裏切りと背徳の炎

 十二歳のロベルトにとって、アドリアンはたしかに騎士だった。しかし、そこから数年間の記憶だけをたどれば、騎士よりも教官の印象が強い。

 教官のアドリアンは、ロベルトにさまざまなことを教えてくれた。剣術や槍術に、体術や馬術もアドリアンが担当で、同級生たちのなかでも身体のちいさいロベルトは、苦労ばかりだったように思う。負けず嫌いなロベルトは皆に後れを取らないようにとにかく必死で、アドリアンはロベルトの補修にも付き合ってくれた。教官は贔屓など絶対にしないけれど、思い返せば他の生徒よりもロベルトを目にかけていたような気もする。はじめて王都マイアへと向かったあの日から、アドリアンはずっと見守っていてくれたのだ。

 そのアドリアンは、何を言ったのか。

 理解の追いつかない頭ではいくら思考に時間を使ったところで無駄だ。ちいさくあがった悲鳴につづいて泣き出す侍女もいる。男たちの動揺は怒りへと変わり、若者たちだけに留まらずに、年配の者たちすら怯えた顔をする。アロー家はどうなってしまうのか。皆がそれぞれ不安と戦っているなかで、アドリアンだけが冷静なのが不自然なのだ。

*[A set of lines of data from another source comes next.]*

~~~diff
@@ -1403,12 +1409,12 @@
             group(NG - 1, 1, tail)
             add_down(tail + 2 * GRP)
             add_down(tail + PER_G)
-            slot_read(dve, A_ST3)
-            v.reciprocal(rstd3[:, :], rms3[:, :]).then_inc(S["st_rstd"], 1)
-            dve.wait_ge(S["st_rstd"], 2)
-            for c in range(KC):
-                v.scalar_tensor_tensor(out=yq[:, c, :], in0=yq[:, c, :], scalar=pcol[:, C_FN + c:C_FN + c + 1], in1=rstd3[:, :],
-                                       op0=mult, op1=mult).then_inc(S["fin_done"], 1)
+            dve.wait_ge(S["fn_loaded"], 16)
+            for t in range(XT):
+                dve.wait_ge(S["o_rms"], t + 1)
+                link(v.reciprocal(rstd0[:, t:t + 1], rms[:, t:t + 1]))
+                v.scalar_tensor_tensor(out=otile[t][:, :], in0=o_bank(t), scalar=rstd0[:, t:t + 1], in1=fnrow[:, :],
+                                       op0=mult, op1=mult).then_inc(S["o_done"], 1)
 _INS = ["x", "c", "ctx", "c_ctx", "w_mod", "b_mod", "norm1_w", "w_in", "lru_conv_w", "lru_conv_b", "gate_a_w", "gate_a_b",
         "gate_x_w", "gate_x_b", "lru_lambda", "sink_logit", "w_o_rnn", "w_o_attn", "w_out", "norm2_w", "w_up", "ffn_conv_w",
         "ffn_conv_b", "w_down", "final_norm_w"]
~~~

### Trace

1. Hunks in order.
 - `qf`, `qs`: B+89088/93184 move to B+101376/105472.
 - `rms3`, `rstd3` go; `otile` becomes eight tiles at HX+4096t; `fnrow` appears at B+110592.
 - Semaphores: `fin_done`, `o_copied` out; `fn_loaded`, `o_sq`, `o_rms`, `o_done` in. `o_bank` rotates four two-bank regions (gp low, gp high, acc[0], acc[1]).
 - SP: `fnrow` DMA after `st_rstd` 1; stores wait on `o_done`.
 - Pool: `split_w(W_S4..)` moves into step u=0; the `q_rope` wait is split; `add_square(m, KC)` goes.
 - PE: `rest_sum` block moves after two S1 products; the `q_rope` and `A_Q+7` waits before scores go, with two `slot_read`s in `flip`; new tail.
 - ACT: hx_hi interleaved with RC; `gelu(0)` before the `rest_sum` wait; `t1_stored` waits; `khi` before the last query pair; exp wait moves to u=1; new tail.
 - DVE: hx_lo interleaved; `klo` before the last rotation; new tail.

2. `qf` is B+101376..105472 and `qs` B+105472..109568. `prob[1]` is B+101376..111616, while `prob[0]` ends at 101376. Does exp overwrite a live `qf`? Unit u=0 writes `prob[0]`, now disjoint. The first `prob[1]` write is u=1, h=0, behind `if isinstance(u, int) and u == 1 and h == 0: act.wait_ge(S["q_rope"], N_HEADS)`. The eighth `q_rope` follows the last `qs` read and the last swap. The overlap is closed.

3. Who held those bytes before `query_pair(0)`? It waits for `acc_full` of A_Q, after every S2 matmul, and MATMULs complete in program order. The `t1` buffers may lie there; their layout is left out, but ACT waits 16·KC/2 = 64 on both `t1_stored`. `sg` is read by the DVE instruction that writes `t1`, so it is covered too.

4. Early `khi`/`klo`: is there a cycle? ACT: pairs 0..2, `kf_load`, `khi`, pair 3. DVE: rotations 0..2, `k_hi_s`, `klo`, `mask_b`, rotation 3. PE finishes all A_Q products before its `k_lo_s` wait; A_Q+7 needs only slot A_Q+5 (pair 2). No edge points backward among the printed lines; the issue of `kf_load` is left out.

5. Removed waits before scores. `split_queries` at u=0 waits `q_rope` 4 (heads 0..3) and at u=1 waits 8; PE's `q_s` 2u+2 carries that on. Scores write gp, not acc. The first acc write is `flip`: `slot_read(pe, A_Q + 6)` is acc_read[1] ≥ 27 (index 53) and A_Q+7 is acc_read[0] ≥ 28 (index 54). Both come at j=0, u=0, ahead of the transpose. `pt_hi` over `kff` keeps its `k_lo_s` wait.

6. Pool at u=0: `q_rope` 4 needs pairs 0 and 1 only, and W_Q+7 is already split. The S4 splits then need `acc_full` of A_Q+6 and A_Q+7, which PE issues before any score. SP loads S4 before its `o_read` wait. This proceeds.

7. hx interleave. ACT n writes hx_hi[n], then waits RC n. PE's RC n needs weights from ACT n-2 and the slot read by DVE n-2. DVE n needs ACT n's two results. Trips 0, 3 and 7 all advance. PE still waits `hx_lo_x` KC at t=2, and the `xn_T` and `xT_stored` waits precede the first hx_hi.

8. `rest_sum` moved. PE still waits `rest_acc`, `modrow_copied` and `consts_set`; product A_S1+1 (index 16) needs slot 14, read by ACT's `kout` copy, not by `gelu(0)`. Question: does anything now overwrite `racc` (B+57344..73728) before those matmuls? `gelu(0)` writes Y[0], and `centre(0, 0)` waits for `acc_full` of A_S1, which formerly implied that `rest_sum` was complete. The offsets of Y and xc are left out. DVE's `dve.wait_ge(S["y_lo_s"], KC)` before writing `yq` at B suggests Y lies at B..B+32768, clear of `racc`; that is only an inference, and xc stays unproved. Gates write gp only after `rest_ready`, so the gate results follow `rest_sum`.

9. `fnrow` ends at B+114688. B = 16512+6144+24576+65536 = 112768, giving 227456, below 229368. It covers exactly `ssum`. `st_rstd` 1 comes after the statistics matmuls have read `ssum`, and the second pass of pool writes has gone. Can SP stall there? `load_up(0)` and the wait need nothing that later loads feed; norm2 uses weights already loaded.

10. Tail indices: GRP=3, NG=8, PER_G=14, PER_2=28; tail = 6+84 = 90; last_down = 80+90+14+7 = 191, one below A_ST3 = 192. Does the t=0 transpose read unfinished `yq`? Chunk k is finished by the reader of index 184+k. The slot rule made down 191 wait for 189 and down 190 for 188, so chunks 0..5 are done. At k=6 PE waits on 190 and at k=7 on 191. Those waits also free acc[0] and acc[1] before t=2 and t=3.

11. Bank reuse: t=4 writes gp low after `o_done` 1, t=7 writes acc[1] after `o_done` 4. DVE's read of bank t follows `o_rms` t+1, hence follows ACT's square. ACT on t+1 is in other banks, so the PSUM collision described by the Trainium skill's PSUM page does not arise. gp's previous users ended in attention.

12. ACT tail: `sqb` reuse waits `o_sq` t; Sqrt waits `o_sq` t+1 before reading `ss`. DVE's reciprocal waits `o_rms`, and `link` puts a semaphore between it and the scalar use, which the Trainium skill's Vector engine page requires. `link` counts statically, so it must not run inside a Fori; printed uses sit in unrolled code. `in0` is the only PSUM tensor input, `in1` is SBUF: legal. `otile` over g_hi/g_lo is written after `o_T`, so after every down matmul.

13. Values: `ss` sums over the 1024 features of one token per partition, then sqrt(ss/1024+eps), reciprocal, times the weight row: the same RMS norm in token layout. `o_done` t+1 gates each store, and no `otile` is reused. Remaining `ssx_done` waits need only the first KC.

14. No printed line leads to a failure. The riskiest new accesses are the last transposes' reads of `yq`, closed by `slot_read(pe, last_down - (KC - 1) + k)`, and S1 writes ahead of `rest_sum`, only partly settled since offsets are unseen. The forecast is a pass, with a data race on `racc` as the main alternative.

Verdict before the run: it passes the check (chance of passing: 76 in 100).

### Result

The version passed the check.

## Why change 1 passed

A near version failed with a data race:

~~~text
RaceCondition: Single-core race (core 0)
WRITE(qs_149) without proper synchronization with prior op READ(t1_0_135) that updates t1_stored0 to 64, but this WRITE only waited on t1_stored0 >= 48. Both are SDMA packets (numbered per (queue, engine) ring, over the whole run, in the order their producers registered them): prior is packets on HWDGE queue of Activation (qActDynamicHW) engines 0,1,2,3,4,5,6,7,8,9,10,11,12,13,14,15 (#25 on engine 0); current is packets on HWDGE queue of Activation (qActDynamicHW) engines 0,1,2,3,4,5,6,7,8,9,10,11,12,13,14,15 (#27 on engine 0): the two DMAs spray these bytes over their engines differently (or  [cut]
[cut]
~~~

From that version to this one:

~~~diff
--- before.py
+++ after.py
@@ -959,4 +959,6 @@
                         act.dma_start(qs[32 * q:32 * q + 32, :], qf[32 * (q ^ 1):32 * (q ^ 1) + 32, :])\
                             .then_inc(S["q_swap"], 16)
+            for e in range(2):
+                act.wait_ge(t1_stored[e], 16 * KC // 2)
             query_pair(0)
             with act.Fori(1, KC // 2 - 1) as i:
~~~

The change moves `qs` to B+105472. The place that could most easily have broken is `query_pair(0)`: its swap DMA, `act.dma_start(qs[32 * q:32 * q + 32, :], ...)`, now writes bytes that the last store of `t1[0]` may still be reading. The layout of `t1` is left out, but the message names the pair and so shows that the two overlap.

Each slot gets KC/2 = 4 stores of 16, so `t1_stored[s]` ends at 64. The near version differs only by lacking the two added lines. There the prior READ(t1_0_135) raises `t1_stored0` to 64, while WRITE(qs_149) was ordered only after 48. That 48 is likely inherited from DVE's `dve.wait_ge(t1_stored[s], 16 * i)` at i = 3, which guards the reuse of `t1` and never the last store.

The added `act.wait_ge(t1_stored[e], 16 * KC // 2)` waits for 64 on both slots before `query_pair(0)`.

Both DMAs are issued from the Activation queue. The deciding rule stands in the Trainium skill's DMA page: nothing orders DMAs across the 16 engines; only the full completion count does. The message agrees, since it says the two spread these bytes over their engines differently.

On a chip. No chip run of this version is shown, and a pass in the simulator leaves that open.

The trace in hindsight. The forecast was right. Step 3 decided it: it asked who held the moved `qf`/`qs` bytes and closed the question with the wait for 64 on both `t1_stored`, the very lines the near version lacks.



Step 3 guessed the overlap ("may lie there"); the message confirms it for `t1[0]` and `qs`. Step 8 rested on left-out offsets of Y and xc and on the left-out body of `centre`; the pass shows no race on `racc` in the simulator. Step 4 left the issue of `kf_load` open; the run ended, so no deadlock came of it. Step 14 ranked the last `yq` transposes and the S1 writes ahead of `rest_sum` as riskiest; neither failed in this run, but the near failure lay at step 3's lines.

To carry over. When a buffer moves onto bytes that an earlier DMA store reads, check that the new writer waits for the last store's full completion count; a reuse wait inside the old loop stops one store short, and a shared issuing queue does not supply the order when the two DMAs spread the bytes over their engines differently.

「皆まで言わねばなりませんか? アロー伯爵。あなたは、そこまで愚鈍な方ではないはずだ」

 アドリアンは悪魔に魅入られてしまったのだろうか。そうでなければこんな言葉は吐けない。アロー伯爵の肩は細かく震えていたものの、アドリアンに気圧されているのではなかった。現実を認めようとしていないのは何の説明もないからで、それはこの場に立つ全員がアドリアンに求めていることだった。希望とは呼べない、その声を。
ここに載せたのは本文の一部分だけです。